Di awal pandemi, para peneliti mencatat sedikit penurunan neuroticism dibandingkan dengan kestabilan emosi yang peserta miliki sebelum pandemi. Kemampuan mereka mengendalikan perasaan semakin berkurang setelah pandemi berjalan setahun lebih.
Temuan ini menimbulkan pertanyaan tentang mungkin tidaknya kepribadian orang kembali seperti sediakala setelah pandemi berakhir, terutama setelah mereka bisa beraktivitas di luar rumah. Peneliti akan terus memantau kebiasaan para peserta untuk memastikan perubahannya bersifat sementara atau tidak.

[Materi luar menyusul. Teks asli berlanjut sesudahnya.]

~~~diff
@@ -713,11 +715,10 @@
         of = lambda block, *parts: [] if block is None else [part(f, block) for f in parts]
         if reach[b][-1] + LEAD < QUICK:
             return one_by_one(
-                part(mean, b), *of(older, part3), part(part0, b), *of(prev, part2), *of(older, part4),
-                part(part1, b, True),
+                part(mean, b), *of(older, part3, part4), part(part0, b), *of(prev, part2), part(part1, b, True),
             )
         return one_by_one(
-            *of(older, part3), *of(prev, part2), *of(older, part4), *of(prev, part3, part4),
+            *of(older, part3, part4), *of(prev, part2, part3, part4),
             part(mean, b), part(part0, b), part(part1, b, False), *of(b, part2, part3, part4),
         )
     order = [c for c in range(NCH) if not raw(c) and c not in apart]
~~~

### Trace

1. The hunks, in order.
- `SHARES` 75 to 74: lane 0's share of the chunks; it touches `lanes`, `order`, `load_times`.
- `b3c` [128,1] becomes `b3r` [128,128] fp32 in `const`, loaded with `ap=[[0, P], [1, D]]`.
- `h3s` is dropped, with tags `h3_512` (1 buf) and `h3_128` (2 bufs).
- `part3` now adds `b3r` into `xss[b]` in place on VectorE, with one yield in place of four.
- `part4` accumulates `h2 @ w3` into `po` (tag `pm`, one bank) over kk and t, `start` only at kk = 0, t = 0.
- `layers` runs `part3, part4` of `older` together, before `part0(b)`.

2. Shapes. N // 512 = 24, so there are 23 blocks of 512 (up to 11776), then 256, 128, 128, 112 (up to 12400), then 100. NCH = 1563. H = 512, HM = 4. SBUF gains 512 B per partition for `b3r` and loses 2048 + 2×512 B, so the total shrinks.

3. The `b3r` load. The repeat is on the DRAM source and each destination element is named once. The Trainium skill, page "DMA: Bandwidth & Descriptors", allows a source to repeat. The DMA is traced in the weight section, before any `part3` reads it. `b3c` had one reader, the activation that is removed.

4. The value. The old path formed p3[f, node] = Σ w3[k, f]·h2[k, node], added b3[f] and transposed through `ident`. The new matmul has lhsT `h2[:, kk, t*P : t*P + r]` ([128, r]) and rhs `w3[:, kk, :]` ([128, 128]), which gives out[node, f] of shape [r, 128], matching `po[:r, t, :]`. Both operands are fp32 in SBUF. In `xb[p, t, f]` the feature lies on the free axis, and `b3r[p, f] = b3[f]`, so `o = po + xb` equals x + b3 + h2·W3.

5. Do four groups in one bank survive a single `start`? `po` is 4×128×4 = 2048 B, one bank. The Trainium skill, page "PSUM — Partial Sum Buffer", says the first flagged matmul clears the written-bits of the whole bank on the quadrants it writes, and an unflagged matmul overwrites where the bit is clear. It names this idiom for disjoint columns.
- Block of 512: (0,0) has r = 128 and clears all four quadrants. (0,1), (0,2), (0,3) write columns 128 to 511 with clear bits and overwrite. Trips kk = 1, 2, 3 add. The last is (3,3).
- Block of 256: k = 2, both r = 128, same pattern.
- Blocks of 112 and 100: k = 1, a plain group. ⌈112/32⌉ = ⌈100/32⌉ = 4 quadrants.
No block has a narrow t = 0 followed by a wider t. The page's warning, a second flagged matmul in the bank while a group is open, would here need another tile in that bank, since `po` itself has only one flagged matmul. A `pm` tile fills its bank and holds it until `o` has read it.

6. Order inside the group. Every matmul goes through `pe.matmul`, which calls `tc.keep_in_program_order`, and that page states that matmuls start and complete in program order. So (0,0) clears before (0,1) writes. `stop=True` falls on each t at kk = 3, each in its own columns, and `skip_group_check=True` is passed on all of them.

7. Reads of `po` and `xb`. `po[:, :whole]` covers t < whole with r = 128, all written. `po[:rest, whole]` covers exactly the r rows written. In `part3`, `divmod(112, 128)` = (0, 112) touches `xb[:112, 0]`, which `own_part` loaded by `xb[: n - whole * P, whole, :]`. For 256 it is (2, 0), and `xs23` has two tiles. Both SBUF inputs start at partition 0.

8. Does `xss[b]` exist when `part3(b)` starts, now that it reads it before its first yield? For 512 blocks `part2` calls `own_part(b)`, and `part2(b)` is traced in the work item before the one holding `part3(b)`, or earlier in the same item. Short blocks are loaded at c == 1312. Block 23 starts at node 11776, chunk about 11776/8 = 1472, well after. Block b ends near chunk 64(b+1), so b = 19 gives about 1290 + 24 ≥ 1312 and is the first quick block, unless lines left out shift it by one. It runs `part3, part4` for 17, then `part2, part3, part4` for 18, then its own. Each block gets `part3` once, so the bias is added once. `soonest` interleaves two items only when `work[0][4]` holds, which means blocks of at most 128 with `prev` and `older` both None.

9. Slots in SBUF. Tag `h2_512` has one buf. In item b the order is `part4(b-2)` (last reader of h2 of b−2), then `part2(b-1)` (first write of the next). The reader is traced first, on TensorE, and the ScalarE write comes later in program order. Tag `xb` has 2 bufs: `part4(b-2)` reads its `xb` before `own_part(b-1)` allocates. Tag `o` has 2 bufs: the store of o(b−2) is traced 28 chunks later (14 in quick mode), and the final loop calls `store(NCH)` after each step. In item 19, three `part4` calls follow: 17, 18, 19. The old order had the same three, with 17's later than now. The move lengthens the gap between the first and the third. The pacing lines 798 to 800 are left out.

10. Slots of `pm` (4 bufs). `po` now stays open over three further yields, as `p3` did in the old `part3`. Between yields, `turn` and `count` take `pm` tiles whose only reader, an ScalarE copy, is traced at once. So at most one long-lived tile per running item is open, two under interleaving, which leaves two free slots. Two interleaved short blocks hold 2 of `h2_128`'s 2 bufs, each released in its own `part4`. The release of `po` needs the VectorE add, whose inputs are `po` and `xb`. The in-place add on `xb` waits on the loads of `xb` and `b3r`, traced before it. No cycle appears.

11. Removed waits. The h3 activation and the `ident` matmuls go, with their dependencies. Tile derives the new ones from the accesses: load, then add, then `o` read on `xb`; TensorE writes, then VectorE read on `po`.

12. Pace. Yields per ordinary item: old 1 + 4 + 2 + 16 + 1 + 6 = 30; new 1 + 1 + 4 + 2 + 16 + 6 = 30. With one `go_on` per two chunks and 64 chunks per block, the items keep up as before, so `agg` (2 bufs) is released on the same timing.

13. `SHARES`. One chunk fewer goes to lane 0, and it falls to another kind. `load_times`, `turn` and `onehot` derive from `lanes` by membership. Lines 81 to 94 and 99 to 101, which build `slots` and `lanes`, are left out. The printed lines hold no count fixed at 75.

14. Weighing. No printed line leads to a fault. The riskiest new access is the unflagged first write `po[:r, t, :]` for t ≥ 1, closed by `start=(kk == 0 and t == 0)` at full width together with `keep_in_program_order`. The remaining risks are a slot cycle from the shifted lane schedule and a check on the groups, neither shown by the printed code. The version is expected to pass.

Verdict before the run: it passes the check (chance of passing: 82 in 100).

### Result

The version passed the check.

Berhubung penelitiannya dilangsungkan sepanjang pandemi, tidak ada yang bisa dijadikan perbandingan karena semua orang di dunia ini menghadapi Covid-19. Dengan demikian, orang hanya bisa membandingkan diri mereka saat ini dengan sifat mereka di masa lalu. Tapi setidaknya, bagi orang-orang seperti Paguio, pandemi telah membuka mata mereka.
“Saya lebih menyukai diri saya yang sekarang. Tidak ada alasan bagiku untuk menjadi seperti dulu lagi,” simpul Paguio.